• _WORK TASK_: Read the lines below, and copy any that contain the string "mybir".

• _RECORDED DATA_:

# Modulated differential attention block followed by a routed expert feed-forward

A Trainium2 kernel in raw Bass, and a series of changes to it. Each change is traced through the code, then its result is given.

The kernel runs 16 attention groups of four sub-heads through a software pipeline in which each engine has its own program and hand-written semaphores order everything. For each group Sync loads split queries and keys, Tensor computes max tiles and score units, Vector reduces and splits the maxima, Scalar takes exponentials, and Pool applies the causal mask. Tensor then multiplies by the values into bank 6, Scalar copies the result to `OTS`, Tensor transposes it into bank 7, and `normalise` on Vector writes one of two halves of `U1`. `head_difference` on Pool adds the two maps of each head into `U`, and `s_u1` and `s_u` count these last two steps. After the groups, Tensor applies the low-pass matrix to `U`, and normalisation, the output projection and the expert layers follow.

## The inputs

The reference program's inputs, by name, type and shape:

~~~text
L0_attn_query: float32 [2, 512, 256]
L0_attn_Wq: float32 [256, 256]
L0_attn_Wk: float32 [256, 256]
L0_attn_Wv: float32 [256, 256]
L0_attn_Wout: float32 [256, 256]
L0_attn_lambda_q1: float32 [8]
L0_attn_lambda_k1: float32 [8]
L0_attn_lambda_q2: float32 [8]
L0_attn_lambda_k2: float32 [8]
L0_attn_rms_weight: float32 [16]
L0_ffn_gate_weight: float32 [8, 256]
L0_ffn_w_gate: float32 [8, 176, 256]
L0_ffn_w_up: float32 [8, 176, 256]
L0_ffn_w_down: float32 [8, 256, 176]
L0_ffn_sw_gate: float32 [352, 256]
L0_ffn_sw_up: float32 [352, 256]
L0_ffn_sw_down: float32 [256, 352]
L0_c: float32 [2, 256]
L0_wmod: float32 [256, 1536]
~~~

* * *

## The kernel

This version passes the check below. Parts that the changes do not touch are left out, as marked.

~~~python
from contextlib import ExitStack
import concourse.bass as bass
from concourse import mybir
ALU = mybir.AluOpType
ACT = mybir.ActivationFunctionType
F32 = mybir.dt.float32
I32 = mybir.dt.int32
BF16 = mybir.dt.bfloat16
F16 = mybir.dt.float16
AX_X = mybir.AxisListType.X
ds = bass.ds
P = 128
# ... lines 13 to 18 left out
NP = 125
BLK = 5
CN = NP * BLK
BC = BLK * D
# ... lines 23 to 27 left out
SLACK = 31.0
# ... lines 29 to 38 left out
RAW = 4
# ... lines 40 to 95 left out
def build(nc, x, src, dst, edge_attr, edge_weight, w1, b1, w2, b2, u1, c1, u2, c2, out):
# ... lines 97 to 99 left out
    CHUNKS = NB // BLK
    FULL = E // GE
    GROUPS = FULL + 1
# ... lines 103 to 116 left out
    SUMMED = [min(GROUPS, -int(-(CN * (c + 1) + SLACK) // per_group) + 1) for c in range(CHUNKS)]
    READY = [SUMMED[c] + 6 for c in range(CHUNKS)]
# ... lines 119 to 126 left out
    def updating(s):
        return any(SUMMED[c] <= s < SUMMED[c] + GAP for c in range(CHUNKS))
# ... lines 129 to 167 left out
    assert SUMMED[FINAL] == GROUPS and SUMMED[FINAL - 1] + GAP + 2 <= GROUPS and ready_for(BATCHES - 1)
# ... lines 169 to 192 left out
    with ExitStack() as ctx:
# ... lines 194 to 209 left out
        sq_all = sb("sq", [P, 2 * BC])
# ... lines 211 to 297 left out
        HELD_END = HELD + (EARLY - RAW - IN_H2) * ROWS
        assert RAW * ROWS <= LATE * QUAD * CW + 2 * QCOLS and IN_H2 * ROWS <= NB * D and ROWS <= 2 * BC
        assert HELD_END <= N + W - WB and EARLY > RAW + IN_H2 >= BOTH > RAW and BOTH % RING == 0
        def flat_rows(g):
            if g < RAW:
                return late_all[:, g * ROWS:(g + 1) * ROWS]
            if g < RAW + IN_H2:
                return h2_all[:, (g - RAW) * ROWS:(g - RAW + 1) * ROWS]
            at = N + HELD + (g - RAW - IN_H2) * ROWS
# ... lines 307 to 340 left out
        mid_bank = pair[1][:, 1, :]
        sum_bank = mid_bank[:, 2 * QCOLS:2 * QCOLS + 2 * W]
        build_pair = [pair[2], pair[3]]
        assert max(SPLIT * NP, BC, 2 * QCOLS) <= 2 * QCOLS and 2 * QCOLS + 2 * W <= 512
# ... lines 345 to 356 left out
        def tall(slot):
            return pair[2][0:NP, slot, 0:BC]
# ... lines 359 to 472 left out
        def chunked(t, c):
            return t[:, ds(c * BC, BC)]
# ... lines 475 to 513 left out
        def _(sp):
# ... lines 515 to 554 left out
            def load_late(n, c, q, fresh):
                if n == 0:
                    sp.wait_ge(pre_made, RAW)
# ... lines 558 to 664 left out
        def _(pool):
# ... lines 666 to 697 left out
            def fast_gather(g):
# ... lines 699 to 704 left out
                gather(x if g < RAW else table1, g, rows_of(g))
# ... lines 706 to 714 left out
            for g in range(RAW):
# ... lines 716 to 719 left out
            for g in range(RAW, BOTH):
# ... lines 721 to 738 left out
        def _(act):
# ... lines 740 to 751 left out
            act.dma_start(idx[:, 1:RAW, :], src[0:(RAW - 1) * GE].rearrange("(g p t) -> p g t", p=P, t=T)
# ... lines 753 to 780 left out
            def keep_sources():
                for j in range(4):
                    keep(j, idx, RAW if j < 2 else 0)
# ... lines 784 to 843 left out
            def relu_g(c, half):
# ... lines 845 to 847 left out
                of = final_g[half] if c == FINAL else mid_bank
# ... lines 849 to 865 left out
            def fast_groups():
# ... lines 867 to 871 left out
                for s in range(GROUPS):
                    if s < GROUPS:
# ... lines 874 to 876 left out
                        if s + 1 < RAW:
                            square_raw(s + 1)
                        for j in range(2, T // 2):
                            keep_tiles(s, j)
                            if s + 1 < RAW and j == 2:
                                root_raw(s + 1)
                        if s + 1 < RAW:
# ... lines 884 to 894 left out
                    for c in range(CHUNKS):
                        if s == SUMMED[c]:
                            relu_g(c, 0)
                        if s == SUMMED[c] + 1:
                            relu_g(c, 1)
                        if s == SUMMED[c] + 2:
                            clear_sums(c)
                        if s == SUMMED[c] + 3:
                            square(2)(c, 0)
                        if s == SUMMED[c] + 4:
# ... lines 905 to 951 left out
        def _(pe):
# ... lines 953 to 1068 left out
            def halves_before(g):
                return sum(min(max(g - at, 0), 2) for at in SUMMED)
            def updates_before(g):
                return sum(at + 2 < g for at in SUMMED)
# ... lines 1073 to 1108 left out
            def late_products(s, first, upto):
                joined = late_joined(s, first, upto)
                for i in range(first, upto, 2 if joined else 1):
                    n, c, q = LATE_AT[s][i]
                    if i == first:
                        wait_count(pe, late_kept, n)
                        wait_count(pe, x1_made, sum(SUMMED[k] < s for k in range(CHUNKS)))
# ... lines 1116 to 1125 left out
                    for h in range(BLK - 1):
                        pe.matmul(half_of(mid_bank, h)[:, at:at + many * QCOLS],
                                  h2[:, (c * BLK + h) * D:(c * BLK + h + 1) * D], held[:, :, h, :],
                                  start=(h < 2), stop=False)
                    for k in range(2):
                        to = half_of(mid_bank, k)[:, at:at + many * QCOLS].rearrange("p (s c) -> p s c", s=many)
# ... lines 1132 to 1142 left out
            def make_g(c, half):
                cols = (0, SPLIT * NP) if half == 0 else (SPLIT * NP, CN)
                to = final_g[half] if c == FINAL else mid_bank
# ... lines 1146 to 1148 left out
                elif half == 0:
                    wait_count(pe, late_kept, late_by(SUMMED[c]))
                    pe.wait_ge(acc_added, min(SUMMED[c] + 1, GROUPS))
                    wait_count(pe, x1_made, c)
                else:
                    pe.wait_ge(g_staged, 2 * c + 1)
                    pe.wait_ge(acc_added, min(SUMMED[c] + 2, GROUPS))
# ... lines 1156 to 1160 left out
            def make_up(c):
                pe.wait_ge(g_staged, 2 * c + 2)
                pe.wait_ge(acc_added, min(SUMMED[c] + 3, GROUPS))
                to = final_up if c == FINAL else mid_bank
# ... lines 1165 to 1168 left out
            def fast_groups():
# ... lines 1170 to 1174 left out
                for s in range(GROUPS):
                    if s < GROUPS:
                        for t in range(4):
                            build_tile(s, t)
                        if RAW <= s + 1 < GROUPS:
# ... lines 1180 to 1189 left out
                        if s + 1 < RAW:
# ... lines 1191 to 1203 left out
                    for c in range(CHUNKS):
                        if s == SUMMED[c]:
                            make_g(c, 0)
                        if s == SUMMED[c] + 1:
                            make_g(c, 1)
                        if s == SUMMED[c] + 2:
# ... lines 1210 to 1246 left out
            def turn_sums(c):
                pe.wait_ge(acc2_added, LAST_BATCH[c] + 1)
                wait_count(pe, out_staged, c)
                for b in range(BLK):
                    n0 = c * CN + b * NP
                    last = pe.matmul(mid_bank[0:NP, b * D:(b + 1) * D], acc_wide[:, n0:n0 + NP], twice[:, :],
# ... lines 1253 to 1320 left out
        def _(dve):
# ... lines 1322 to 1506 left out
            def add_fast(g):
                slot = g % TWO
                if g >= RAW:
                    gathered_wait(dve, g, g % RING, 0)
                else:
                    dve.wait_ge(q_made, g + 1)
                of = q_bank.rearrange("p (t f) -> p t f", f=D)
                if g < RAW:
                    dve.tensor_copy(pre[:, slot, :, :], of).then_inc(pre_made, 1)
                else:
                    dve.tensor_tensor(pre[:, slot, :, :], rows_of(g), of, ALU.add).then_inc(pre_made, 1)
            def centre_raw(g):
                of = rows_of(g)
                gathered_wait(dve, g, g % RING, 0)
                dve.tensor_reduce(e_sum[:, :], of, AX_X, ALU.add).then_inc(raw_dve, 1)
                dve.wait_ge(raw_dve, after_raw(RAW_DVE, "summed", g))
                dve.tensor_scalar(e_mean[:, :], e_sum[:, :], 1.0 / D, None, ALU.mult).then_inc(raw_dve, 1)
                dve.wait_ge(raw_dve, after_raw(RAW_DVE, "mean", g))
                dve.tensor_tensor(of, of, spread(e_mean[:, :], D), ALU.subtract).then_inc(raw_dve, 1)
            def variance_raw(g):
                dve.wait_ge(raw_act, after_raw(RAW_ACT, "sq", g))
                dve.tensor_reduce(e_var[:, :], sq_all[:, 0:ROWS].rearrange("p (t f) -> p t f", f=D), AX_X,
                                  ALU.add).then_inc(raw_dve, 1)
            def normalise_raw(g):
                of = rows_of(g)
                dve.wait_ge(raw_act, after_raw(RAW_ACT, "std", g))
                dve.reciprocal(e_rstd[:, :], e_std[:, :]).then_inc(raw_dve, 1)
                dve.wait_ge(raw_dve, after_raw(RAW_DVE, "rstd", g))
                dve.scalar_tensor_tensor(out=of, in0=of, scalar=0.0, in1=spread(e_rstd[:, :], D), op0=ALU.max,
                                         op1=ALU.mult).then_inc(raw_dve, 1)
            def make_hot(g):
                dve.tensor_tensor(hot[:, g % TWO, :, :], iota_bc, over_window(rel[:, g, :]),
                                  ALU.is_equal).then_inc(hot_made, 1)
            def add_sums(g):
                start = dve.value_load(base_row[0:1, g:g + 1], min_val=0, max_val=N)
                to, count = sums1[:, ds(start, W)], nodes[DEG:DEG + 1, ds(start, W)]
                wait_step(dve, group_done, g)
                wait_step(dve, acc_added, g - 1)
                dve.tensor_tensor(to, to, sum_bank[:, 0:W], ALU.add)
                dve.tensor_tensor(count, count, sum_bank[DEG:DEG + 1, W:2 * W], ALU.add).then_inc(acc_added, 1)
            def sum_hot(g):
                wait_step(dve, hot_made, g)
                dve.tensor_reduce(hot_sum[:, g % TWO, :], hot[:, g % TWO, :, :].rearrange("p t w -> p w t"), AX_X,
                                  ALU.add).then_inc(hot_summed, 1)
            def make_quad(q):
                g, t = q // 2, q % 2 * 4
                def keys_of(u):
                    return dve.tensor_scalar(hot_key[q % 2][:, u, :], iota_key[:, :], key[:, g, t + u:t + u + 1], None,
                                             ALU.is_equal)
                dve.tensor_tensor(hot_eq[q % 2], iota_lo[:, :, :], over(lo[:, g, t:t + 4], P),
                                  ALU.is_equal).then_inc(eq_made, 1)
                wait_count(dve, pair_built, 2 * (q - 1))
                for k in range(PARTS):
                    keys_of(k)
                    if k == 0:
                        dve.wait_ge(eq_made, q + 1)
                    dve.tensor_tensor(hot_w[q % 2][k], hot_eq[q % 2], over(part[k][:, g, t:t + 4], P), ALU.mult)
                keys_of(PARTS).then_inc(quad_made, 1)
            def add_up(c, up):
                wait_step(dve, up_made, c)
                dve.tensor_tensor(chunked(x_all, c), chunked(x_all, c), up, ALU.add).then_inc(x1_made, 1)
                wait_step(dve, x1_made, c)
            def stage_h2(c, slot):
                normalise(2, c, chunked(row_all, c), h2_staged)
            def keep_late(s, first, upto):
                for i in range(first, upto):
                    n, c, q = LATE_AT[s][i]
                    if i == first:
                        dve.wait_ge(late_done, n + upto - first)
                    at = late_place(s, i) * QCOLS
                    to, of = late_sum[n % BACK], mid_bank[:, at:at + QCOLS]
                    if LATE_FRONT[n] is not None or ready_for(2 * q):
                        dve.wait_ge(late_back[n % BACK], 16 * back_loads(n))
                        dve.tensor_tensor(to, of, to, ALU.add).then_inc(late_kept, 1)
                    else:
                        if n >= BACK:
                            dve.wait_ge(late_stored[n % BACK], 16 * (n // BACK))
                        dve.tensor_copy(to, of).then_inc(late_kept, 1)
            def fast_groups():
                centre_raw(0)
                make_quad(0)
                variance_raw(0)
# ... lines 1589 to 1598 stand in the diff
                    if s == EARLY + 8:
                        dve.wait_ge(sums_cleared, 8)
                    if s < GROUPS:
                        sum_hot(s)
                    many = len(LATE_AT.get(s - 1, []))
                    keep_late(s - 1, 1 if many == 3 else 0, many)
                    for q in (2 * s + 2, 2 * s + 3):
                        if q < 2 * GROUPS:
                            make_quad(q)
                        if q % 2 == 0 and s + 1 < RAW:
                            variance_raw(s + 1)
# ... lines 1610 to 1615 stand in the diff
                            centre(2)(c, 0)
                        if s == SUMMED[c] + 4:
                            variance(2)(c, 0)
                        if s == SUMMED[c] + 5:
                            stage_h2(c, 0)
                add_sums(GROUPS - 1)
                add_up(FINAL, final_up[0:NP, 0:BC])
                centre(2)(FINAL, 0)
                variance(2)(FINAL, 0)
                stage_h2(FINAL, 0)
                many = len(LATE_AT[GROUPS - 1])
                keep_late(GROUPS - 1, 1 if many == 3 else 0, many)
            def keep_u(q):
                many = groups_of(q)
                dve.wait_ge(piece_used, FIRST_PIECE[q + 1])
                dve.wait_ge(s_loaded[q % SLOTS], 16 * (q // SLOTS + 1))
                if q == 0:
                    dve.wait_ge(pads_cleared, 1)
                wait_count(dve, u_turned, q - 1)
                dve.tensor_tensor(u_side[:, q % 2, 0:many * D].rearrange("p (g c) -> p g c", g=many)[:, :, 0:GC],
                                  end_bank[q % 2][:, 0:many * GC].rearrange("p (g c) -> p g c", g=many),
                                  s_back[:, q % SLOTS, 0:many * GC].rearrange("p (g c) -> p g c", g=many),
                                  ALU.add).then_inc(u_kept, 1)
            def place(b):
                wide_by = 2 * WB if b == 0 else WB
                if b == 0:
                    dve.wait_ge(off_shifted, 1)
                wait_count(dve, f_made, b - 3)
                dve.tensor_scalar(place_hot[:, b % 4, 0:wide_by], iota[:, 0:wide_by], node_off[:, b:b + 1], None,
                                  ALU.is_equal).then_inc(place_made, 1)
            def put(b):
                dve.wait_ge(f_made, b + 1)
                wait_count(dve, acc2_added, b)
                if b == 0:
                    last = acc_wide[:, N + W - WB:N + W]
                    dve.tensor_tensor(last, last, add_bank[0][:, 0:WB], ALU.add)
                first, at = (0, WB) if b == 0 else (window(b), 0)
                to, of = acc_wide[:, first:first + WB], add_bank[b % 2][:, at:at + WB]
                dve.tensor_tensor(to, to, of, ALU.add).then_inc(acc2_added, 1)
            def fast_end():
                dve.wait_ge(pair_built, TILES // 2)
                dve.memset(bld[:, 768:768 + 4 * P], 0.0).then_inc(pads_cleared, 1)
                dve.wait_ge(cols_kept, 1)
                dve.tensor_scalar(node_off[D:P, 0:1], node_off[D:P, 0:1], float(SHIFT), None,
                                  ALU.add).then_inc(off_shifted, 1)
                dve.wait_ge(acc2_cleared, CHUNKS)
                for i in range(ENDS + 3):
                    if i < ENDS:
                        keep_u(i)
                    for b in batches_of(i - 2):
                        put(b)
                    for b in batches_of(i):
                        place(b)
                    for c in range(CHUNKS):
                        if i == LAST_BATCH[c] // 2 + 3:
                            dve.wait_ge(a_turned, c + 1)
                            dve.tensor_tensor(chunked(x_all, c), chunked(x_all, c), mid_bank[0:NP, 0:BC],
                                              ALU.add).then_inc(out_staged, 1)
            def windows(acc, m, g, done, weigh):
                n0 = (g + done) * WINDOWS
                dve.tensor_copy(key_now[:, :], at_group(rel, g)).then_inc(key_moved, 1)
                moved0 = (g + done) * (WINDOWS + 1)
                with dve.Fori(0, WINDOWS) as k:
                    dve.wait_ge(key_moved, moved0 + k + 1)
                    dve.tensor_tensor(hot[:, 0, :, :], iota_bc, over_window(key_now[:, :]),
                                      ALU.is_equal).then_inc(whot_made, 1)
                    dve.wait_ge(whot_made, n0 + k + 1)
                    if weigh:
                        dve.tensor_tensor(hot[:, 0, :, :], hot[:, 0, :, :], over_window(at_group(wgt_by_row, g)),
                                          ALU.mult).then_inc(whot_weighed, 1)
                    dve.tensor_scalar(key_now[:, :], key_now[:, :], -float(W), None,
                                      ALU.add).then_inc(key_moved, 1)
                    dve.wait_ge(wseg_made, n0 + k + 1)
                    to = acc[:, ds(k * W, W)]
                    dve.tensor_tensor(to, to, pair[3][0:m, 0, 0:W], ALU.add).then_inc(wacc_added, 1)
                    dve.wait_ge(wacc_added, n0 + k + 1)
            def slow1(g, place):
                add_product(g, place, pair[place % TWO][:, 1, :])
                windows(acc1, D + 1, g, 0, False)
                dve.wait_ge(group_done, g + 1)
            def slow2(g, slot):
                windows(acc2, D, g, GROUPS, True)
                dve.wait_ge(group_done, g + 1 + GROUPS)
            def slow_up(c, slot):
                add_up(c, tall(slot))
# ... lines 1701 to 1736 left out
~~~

• _SOLUTION TO THIS EXERCISE_:
from concourse import mybir
ALU = mybir.AluOpType
ACT = mybir.ActivationFunctionType
F32 = mybir.dt.float32
I32 = mybir.dt.int32
BF16 = mybir.dt.bfloat16
F16 = mybir.dt.float16
AX_X = mybir.AxisListType.X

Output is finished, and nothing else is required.